Sequences of a single p.falciparum cell isolated from human blood sample | migs_ba | symbiont-associated --> remember that p. falciparum may host microbes itself.

I'm not sure where the microbes come in to that case. The issue is whether the P. falciparum is in symbiosis with the human, rather than just around in the system.

metagenome sequences from E. vermicularis (pinworm) from a non-host environment | mims | symbiont-associated the pinworm is a known parasite and there is no ambiguity.

@only1chunts if this is the logic - then it seems that any organism known to engage in symbiotic relationships would qualify. This doesn't sit well my side, as the metadata package is not necessarily relevant to the sampling environment. If it was a host (not necessarily a symbiont) then the host-associated would be appropriate. If it was isolated from some water, then that package would be relevant, etc. Somewhat confusingly, this thinking seems to be in line with:

It is indeed discussed in the paper that parasites may have free-living life stages and can be collected from the environment. We provides two examples (one with plants, one with a trematode with a complex life cycle) to show all the possibilities and emphasize the scientific interest in comparing the microbiome of a symbiont with the microbiome of water/host tissue/soil etc. in its direct environment.

If there are free-living stages, and the organism (a potential symbiont) is sampled from an environment and is sequenced, the relevant environmental package(s) describing the environment of the organism should be used over the symbiont-associated package for the organism.

However, this case focuses on the microbiome of the organism - the assertions of this case appear to be: if one sequences the microbiome of an organism which is known to enter (at some stage) a symbiotic relationship with another, then the symbiont-associated package should be used.

This echoes @FatimaJorge's original logic

Using your example: "If we have a symbiosis between a buffalo and an oxpecker, both of those can have microbiomes that can be described by the host-associated package." Yes, you could potentially use the host associated package to describe samples collected from oxpecker. However, you could potentially miss a huge piece of information on the sources of microbes if in your metadata you do not add information on the buffalo. If you find it important to incorporate information on the locality (in fact it is a mandatory term), why not on the species interactions?

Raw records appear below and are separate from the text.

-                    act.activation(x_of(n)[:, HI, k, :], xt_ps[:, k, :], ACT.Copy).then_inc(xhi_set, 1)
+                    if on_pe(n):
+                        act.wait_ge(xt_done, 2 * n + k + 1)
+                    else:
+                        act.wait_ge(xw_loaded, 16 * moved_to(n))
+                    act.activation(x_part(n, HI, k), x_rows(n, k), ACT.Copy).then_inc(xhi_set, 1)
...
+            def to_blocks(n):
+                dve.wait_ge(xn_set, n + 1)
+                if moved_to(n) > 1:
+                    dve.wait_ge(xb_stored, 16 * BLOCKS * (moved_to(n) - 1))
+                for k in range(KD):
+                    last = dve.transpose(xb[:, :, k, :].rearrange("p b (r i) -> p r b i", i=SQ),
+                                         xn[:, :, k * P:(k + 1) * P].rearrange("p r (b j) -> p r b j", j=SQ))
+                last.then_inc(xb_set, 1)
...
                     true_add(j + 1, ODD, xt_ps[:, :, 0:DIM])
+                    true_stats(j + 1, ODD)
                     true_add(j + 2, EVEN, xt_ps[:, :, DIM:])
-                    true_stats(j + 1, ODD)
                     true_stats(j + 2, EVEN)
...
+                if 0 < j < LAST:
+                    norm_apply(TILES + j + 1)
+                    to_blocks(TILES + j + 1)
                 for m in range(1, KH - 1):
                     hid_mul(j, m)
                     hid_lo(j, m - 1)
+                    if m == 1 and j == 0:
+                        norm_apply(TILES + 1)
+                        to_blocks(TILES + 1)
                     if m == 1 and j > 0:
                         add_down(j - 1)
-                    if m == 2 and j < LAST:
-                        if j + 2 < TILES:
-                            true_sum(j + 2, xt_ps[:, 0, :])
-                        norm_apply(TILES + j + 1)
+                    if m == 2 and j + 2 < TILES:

In this set up, we have an oxpecker (O), buffalo (B), and their respective microbiomes (o,b). The argument is that to understand o, you need to understand that O is in a symbiotic relationship with B (and thus, b), in a similar way you need to understand the environment of O.

Thus, because O is a symbiotic relationship with B, the symbiont-associated package would be used over the host-associated package in order to gather more information on B, as its association with O is so close that that o and b are likely persistently impacted.

We then go back to the definition itself, and need some sort of threshold on "direct association" - when should a MIxS user choose the symbiont-associated package over the host-associated package?

Another example: How could you fully characterise a sample originating from the malaria parasite Plasmodium using simply the terms in host associated package? Can you fully describe the habitat of those samples? Wouldn't you find it necessary to add information not only of the host of the sample which is a symbiont, but also of the host of the symbiont, e.g. human, or a vector? We believe that this is where the symbiont associated package is a necessary addition to the existing ones.

In this example - I assume we're talking about the microbiome (p) of the Plasmodium (P). Note that - in a minimal metadata checklist - there is no attempt to fully characterise the environments of samples, just the kernel information profile, which the expert base helps define.

I would find it necessary to add information on the host of P if and only if P is currently in a symbiotic relationship with such a host.